● **EXERCISE REQUIREMENTS**
Each record that follows must be reproduced exactly.

(Stored records)
^^^^^^^^^^^^^^^^

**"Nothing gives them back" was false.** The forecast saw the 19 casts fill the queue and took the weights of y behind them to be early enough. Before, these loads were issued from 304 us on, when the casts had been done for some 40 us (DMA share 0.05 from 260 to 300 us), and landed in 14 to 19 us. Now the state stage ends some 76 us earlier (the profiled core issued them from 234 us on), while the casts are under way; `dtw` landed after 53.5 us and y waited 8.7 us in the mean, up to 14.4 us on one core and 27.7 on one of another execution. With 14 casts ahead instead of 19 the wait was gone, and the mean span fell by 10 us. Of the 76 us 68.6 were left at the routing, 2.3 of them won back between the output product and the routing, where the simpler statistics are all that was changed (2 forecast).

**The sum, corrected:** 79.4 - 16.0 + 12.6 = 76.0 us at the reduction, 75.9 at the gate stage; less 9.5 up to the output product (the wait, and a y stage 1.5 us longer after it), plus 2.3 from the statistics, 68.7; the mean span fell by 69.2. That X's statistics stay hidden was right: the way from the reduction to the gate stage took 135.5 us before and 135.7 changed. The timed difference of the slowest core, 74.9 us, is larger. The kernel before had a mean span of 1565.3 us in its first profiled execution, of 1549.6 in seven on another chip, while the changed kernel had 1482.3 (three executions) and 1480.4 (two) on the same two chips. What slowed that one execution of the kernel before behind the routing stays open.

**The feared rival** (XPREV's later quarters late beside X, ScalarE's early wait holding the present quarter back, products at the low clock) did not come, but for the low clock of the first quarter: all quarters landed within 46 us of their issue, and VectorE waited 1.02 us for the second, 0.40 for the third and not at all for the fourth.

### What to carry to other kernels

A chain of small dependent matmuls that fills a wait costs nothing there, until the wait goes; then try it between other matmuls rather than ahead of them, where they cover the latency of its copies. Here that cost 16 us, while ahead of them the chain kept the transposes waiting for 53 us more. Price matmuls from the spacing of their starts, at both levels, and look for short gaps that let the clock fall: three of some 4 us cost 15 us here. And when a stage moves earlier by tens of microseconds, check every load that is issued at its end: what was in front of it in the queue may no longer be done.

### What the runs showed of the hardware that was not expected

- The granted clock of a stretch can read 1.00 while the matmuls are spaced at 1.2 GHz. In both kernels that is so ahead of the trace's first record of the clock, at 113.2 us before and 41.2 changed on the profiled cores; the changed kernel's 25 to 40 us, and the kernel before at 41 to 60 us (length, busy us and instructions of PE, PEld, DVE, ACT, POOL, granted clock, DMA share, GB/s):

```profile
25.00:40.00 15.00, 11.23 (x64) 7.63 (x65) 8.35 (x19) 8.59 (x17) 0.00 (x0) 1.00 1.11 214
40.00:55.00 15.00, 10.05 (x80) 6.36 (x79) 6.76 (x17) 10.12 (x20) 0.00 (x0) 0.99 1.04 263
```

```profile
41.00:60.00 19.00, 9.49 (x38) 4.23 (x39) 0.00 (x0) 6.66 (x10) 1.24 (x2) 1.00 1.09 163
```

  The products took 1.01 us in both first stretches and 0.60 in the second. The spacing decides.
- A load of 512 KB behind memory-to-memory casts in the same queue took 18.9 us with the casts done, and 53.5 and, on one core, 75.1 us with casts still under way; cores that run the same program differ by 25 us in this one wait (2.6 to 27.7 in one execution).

^^^^^^^^^^^^^^^^

● **REPLY**
**"Nothing gives them back" was false.** The forecast saw the 19 casts fill the queue and took the weights of y behind them to be early enough. Before, these loads were issued from 304 us on, when the casts had been done for some 40 us (DMA share 0.05 from 260 to 300 us), and landed in 14 to 19 us. Now the state stage ends some 76 us earlier (the profiled core issued them from 234 us on), while the casts are under way; `dtw` landed after 53.5 us and y waited 8.7 us in the mean, up to 14.4 us on one core and 27.7 on one of another execution. With 14 casts ahead instead of 19 the wait was gone, and the mean span fell by 10 us. Of the 76 us 68.6 were left at the routing, 2.3 of them won back between the output product and the routing, where the simpler statistics are all that was changed (2 forecast).

**The sum, corrected:** 79.4 - 16.0 + 12.6 = 76.0 us at the reduction, 75.9 at the gate stage; less 9.5 up to the output product (the wait, and a y stage 1.5 us longer after it), plus 2.3 from the statistics, 68.7; the mean span fell by 69.2. That X's statistics stay hidden was right: the way from the reduction to the gate stage took 135.5 us before and 135.7 changed. The timed difference of the slowest core, 74.9 us, is larger. The kernel before had a mean span of 1565.3 us in its first profiled execution, of 1549.6 in seven on another chip, while the changed kernel had 1482.3 (three executions) and 1480.4 (two) on the same two chips. What slowed that one execution of the kernel before behind the routing stays open.

**The feared rival** (XPREV's later quarters late beside X, ScalarE's early wait holding the present quarter back, products at the low clock) did not come, but for the low clock of the first quarter: all quarters landed within 46 us of their issue, and VectorE waited 1.02 us for the second, 0.40 for the third and not at all for the fourth.

### What to carry to other kernels

A chain of small dependent matmuls that fills a wait costs nothing there, until the wait goes; then try it between other matmuls rather than ahead of them, where they cover the latency of its copies. Here that cost 16 us, while ahead of them the chain kept the transposes waiting for 53 us more. Price matmuls from the spacing of their starts, at both levels, and look for short gaps that let the clock fall: three of some 4 us cost 15 us here. And when a stage moves earlier by tens of microseconds, check every load that is issued at its end: what was in front of it in the queue may no longer be done.

### What the runs showed of the hardware that was not expected

- The granted clock of a stretch can read 1.00 while the matmuls are spaced at 1.2 GHz. In both kernels that is so ahead of the trace's first record of the clock, at 113.2 us before and 41.2 changed on the profiled cores; the changed kernel's 25 to 40 us, and the kernel before at 41 to 60 us (length, busy us and instructions of PE, PEld, DVE, ACT, POOL, granted clock, DMA share, GB/s):

```profile
25.00:40.00 15.00, 11.23 (x64) 7.63 (x65) 8.35 (x19) 8.59 (x17) 0.00 (x0) 1.00 1.11 214
40.00:55.00 15.00, 10.05 (x80) 6.36 (x79) 6.76 (x17) 10.12 (x20) 0.00 (x0) 0.99 1.04 263
```

```profile
41.00:60.00 19.00, 9.49 (x38) 4.23 (x39) 0.00 (x0) 6.66 (x10) 1.24 (x2) 1.00 1.09 163
```

  The products took 1.01 us in both first stretches and 0.60 in the second. The spacing decides.
- A load of 512 KB behind memory-to-memory casts in the same queue took 18.9 us with the casts done, and 53.5 and, on one core, 75.1 us with casts still under way; cores that run the same program differ by 25 us in this one wait (2.6 to 27.7 in one execution).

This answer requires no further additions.